Snippets -- Clutched From Other Lives Part Two
I'm listening to Chris Bell and feeling really underwhelmed by graduate school today. So I figured now was as good of a time as any to flex my fiction writing muscles and post another installment of my sojourn into fiction writing -- ""The Jukebox Played An Old Sad Song." I feel that some of this story might seem a tad cliched, or intentionally pulpy, but I am going with it. Writing is an unrewarding task sometimes, but most of the time I can't imagine doing anything else. One of these times I will put up revisions.
He grabbed a pool cue from a corner rack. The bar was somewhat of a dive with dirty concrete floors and cracked brown wall panels covered by decades old beer signs. The only new embellishments included new lights over the pool tables and large screen led televisions with 24 hour sports blaring. The pool cue he grabbed was one of the old ones; it had some heft. It wasn't one of these 19 ounce 2 piece cues, great for shooting, but horrible for what he was going to do. The cue felt sure in his hands. He walked over to the bar and swung it brutally, but surely, at the head of a man sitting at the bar nursing a bourbon. The stick shattered on the man's hard skull and he dropped. The heavy thwack alerted the bartender and the one other man in the bar.
The bartender came from the back with a “what the fuck” look on his face. The man calmly pulled a small pistol on him. He said nothing, but the bartender knew to stay back. The other man in the bar was not so compliant. He raced towards the man with little fear in the stance of an amateur wrestler. He made to circle the man in an effort to go for a take down. The man expected him to throw a knee. He smoothly and effectively kicked the man's legs out from beneath him. He put the man into a full nelson and banged his head against the floor. Then he punched once. The man was out, but the bartender was heading for the phone. It was good that the place had no quick alarm system. The man made a quick dash for the bar. He had been hoping he wouldn't have to do this. He grabbed the broken cue and hit the bartender in the back. As the man turned, he caught him with a right hook. That was all it took. He left the man laying behind the bar, then pulled on a pair of gloves. He calmly went back to the first man and searched his pockets. He grabbed his wallet, pocketed it as well as an envelope from the man's sport coat, and grabbed the broken pool cue. He would get rid of it later. Then he quietly left. He wasn't scared of being caught. Even the bartender would have a tough time identifying him. He knew that he looked like every other schmoe that came in the bar. He had no distinguishing features or trademarks. He was so unassuming and normal; no one ever noticed him. He was sure they wouldn't this time either.
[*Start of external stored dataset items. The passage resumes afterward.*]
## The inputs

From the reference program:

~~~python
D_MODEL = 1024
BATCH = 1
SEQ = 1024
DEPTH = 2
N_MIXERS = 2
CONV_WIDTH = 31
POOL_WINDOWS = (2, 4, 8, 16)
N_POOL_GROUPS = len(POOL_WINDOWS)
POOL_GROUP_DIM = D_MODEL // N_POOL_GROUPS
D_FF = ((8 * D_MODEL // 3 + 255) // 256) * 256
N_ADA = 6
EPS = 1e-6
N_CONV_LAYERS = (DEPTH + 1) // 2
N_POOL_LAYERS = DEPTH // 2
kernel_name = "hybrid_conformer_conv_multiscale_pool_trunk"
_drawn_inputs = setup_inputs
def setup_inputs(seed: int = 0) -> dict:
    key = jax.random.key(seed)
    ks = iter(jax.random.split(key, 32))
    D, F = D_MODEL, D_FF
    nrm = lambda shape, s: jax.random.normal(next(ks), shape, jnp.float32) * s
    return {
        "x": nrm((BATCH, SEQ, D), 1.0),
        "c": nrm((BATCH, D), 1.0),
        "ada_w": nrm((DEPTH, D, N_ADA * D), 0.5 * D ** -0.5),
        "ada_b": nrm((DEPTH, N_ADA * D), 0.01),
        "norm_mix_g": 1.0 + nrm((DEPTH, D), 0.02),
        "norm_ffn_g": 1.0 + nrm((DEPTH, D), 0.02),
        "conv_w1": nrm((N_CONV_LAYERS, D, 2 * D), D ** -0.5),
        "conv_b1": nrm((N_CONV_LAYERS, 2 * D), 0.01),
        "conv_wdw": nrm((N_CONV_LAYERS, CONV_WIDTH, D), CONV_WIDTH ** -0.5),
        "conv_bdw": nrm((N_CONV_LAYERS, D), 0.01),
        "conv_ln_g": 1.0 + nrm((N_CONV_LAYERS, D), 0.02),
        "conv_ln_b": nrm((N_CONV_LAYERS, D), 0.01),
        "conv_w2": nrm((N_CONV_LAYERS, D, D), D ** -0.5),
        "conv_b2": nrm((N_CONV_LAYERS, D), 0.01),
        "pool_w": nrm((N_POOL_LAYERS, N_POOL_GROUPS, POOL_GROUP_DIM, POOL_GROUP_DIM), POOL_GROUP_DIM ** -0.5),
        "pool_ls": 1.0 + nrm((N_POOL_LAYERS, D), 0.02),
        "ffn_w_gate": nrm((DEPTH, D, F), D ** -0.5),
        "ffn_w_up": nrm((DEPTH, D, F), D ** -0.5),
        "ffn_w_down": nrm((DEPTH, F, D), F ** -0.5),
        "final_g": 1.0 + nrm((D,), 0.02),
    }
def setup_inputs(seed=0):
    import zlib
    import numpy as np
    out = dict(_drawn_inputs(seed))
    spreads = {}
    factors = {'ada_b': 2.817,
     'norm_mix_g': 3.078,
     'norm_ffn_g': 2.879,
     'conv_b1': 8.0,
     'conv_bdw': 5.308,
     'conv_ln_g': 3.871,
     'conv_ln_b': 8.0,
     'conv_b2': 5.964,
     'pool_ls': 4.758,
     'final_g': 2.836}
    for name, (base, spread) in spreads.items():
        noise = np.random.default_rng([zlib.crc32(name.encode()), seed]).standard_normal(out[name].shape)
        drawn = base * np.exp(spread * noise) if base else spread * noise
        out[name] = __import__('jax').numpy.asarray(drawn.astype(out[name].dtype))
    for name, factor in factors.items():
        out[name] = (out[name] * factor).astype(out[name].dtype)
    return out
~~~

Hank Mardow was the man to go to with this kind of information. He had his hands in all the appropriate piggy banks, pies, illegal investments; you name it. He knew all the right people and spoke all the right languages. The man had dropped off his package, but he needed to know just what he had delivered. Usually he did not peak at his clients' personal files, but there was something about the package that uneased him. He knew he could trust Hank. He just wanted to see what his bosses were getting into. There were few lines he would cross, but he thought his bosses had crossed one. Mardow looked at him with some doubt. “You seriously want to know? This could open a whole new can of worms for you. I'm not sure if I'm comfortable telling you. I also don't want your employer to get her little ass kicked or to get mine kicked. This must remain a secret, if I tell you. Or you have to swear that you will not mention me. I'm staying out of it.”
“I wouldn't ask you, if I wasn't worried. I usually just shut my mouth and do these jobs. I'm really good at these jobs, and I'm always discrete. I just want to know what they're doing. I'm thinking of moving on. This might just make my mind up for me. Don't worry. I'll leave your name out of it. I don't think that she will expect you anyway.”
“Alright. It is heroin just as you expected. She is getting into harder and harder drugs. She's been upping the business, selling larger amounts with more and more dealers. But you are still only delivering messages and settling scores. She would never make you deliver the drugs. Hell, you won't even see them. You're too good of a delivery man and enforcer. Don't worry about it. Just continue doing your job.”
The man seemed satisfied. He took his leave with few words. He had made his decision to get out. He wouldn't tell her why. He would just quietly finish these last jobs. There was no need in hurrying. There was no need in worrying. He would remain anonymous. That was his way.
A strange darkness swathed the city in aberrant violet hues, leaving a filmy wash, which obscured the lamp posts. Charlie had just arrived in town. He had never liked it all that much. He played few gigs here and spent as little time as possible thinking about why. His uncle had lived here -- a thin, austere man who had little love for children; he had worked for years selling used cars. He was as gray and unimaginative as the city itself. As a sub-suburb of Chicago, it was innocuous. It was solemn with many old factory houses pushing against the sky. Charlie's uncle had lived this way. He was always pushing against something, but remained insignificant. Charlie could never shake the thoughts of this solemn old man. They shadowed him like a pall as he drove his car into the city limits, looking for a place to park its rusty, overtaxed frame.